The COVID-19 shutdowns have ravaged rural health care. 

Gov. Roy Cooper’s administration froze elective surgeries to prepare for an onslaught of coronavirus patients and at the same time destroyed a major revenue source for hospitals. 

The shutdown cut medical services and weakened rural hospitals.

Those hospitals lost millions while waiting for COVID-19 hospitalizations to spike in their communities. But that surge hasn’t materialized. 

Cooper has signaled he will refreeze elective surgeries if hospitals become overwhelmed. If that happens, the damage to rural public health may be irreversible.  

Rural hospitals were fragile, even before the pandemic. The longer Cooper shutters the economy, the slimmer their chances of financial recovery. Some rural hospitals won’t exist after the pandemic subsides.

For three years, bad luck has dogged Lumberton’s hospital. It endured three hurricanes, a lightning strike, a steady rural exodus, statewide shutdowns, and a global pandemic.

“We believed this was our turnaround year, to get back to the positive side of those things,” said Joann Anderson, president of Southeastern Health in Robeson County. “And then COVID hit. What was supposed to be our turnaround was actually catastrophic.”

For Martin General Hospital in Williamston, the past few months have been devastating. In April, revenue plunged roughly 40%. They dropped 30% in May. Elective surgeries are the “bread-and-butter” of rural hospitals. Without them, hospitals founder, says John Jacobson, interim chief executive officer.

“That’s the lifeblood of a small, rural hospital,” Jacobson told Carolina Journal. “We run pretty thin margins out here in the rural community. It’s not a high-profit business. Being able to break even is our goal.”

Even as the state prepares for the next coronavirus surge, rural hospitals are cutting services or reducing staff. Patients in the most underserved areas will suffer. 

Cooper’s shutdowns already shuttered services and clinics across Robeson County, where Southeastern Health serves one of the largest and poorest counties in North Carolina. Three in 10 residents live in poverty and rely on Medicaid for coverage.
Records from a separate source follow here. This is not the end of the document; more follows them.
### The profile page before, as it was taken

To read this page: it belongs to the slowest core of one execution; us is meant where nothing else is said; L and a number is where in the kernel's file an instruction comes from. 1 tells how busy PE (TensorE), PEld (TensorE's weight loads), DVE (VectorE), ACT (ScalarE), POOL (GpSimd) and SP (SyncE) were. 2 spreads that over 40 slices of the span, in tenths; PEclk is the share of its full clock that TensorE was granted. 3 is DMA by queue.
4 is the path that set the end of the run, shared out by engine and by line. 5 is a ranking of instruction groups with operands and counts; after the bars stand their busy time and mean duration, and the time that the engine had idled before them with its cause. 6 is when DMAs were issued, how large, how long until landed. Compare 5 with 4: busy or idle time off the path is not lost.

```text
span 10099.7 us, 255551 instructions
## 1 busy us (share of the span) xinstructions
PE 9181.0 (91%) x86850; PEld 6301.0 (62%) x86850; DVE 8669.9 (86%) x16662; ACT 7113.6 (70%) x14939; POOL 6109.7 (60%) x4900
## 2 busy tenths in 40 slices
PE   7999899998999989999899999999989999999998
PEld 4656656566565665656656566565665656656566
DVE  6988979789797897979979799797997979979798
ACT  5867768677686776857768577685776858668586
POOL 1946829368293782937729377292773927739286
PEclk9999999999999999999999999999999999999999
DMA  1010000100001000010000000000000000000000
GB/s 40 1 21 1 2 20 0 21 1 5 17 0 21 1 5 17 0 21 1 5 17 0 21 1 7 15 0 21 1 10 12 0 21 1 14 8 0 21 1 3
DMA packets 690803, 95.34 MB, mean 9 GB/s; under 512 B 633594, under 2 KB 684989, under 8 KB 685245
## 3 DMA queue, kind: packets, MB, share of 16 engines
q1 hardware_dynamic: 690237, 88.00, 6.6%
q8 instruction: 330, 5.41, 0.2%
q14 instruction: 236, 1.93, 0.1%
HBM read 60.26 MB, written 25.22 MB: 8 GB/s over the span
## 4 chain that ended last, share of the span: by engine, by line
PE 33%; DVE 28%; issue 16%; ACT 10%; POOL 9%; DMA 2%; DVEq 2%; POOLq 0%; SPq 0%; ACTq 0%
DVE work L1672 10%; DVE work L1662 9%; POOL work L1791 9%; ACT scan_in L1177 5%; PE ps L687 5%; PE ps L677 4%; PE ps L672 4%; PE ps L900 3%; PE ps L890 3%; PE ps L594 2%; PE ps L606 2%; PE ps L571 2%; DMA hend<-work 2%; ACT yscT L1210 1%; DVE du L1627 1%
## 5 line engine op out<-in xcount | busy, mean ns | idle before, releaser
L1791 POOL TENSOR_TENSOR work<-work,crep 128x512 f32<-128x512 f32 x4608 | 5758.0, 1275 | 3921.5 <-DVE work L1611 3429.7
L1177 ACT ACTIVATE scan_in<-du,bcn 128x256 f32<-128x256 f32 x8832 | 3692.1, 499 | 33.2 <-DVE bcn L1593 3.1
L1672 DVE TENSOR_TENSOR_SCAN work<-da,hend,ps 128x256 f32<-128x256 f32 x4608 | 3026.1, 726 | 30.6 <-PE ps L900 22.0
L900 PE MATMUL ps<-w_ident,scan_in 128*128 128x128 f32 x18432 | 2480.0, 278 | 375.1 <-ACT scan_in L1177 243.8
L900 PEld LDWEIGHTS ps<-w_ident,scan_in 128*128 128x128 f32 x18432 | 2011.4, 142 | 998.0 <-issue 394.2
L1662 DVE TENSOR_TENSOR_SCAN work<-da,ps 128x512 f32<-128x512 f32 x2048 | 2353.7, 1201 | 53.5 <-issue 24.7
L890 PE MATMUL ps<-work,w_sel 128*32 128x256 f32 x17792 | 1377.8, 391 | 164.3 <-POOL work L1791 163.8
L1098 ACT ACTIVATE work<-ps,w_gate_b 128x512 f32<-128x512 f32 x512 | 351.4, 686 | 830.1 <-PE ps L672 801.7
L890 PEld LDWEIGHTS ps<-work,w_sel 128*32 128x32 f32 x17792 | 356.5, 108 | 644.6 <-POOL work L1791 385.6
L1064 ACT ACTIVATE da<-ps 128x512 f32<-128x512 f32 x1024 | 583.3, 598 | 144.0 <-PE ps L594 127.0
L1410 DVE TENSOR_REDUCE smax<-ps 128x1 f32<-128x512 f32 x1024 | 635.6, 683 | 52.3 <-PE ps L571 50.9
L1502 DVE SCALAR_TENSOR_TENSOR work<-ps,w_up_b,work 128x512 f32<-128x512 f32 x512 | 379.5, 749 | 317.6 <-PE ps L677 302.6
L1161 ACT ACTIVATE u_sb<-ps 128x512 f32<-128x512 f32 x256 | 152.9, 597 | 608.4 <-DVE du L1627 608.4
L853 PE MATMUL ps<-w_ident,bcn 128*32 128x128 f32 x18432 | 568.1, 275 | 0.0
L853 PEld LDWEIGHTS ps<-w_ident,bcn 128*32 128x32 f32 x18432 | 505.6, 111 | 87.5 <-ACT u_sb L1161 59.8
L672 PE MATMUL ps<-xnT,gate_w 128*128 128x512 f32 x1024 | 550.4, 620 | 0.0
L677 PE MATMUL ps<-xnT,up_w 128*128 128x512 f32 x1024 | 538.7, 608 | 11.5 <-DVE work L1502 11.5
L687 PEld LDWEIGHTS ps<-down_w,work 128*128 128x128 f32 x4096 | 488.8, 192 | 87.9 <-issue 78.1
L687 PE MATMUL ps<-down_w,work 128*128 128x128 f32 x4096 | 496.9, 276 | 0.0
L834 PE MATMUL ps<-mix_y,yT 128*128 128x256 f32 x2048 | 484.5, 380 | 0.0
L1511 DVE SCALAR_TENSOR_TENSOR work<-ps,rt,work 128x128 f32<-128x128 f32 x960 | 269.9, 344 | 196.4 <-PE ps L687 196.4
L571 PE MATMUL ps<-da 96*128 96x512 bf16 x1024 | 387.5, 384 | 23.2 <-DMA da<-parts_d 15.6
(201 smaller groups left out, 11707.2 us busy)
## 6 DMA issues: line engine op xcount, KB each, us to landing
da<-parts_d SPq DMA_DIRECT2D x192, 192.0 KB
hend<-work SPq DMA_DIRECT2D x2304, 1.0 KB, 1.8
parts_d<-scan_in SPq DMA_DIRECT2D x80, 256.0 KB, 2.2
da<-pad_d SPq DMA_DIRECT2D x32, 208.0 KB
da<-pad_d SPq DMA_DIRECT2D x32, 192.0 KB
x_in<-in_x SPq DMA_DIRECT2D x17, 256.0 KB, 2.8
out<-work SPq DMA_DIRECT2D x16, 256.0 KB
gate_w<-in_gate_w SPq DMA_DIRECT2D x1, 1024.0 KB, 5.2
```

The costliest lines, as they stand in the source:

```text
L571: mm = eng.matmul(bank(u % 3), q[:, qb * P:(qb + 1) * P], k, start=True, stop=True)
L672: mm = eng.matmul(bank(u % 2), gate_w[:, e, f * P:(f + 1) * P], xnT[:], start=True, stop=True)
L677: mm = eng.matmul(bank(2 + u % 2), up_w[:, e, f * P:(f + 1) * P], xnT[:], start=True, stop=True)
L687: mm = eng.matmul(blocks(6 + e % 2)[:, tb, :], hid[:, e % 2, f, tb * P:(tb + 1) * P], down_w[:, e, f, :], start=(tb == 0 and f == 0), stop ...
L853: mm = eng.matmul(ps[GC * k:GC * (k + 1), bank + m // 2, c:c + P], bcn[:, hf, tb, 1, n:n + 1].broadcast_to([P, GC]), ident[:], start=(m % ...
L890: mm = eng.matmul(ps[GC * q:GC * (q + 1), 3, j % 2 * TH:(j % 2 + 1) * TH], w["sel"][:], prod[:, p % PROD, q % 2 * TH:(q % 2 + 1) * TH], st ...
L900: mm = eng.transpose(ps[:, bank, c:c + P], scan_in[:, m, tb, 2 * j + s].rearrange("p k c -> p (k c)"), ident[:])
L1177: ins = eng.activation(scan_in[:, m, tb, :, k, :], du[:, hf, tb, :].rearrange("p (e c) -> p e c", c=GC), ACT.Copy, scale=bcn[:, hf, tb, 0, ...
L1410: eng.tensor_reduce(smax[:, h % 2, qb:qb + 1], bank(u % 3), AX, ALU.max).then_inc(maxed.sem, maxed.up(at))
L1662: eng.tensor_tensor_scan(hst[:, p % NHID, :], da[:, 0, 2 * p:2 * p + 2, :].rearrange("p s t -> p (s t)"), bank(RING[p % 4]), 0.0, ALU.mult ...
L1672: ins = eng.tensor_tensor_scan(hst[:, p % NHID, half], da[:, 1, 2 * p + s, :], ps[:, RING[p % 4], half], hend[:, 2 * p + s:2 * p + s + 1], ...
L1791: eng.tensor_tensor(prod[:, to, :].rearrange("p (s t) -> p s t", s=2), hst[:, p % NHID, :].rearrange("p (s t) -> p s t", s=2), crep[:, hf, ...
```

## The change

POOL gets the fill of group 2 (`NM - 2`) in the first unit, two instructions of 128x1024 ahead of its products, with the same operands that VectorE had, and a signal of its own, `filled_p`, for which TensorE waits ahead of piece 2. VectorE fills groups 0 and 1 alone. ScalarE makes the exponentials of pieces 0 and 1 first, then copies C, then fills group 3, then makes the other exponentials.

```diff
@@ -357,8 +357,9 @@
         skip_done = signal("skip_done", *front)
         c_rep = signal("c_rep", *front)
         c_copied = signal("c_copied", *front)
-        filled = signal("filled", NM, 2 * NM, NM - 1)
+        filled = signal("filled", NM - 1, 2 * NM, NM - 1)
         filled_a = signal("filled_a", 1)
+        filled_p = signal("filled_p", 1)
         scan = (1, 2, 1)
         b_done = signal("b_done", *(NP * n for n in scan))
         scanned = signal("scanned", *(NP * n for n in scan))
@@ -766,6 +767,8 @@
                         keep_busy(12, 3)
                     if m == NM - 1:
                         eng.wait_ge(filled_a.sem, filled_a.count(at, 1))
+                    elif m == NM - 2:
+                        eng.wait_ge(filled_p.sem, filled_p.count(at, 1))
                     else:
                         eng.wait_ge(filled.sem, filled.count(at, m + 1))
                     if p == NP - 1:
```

The county covers more than 900 square miles. 

The hospital lost $17 million. It closed a handful of offices and a clinic on the outskirts of its service area. It had already slashed salaries, projects, benefits, and expenses. It closed 236 job positions, Anderson told CJ.

“In the beginning of COVID, it was as if we had a hurricane every month,” Anderson said. “If we went back to Phase One again, that’s another huge financial hit. I hate to use the word ‘catastrophic.’ … But you can’t weather that many storms in one year and be financially OK.”

Already, hospital closures are up from last year, said Mark Holmes, director of the University of North Carolina’s Cecil G. Sheps Center for Health Services Research. 

“The nightmare scenario is that the damage of this wipes out health care provider infrastructure,” Holmes said. “Hospitals close, clinics dry up, people quit the profession … a dramatic decline in access, and it won’t be equitable.” 

For Robeson County residents, losing the local hospital would mean driving 30 minutes or more to get care. Patients on Medicaid would lose their coverage when crossing into South Carolina. But Anderson says closing the hospital is still a distant possibility. 

Hugh Chatham Memorial Hospital in Elkin fared better than others. Its surgical volumes cratered as much as 60% during the shutdown. Bad debt and charity care soared $1 million past their levels during the past year. But the hospital is stable and its reserves intact, Paul Hammes, CEO of Hugh Chatham Memorial Hospital, told CJ.  

Even without backsliding, Hammes expects a slow recovery. Patients remain wary, and hospital leaders fear the damage of shutdowns will be permanent. They worry mass unemployment could dismantle patients’ coverage and their ability to afford care. 

Congress sent rural hospitals billions in federal relief. But that money is like an inflatable lifeboat, says Holmes. At some point, it will run out of air. 

Even now, rural hospitals say federal relief falls short of the need. Bigger health systems sucked up much of the funding, leaving less for rural, independent hospitals, the Charlotte Observer reported

North Carolina gave $30.9 million to 17 rural hospitals in hardship payments. The state accelerated supplemental payments to all hospitals. The state Department of Health and Human Services submitted a plan to allow Medicaid payments to offset Medicaid losses due to COVID-19. The department is waiting for federal approval, spokeswoman Kelly Connor said in an email. 

“I don’t think it’s enough to cover anyone’s losses at this point,” Dr. Roxie Wells, president of Cape Fear Valley Hoke Hospital, told CJ. “We will respond because that’s what’s required of us.”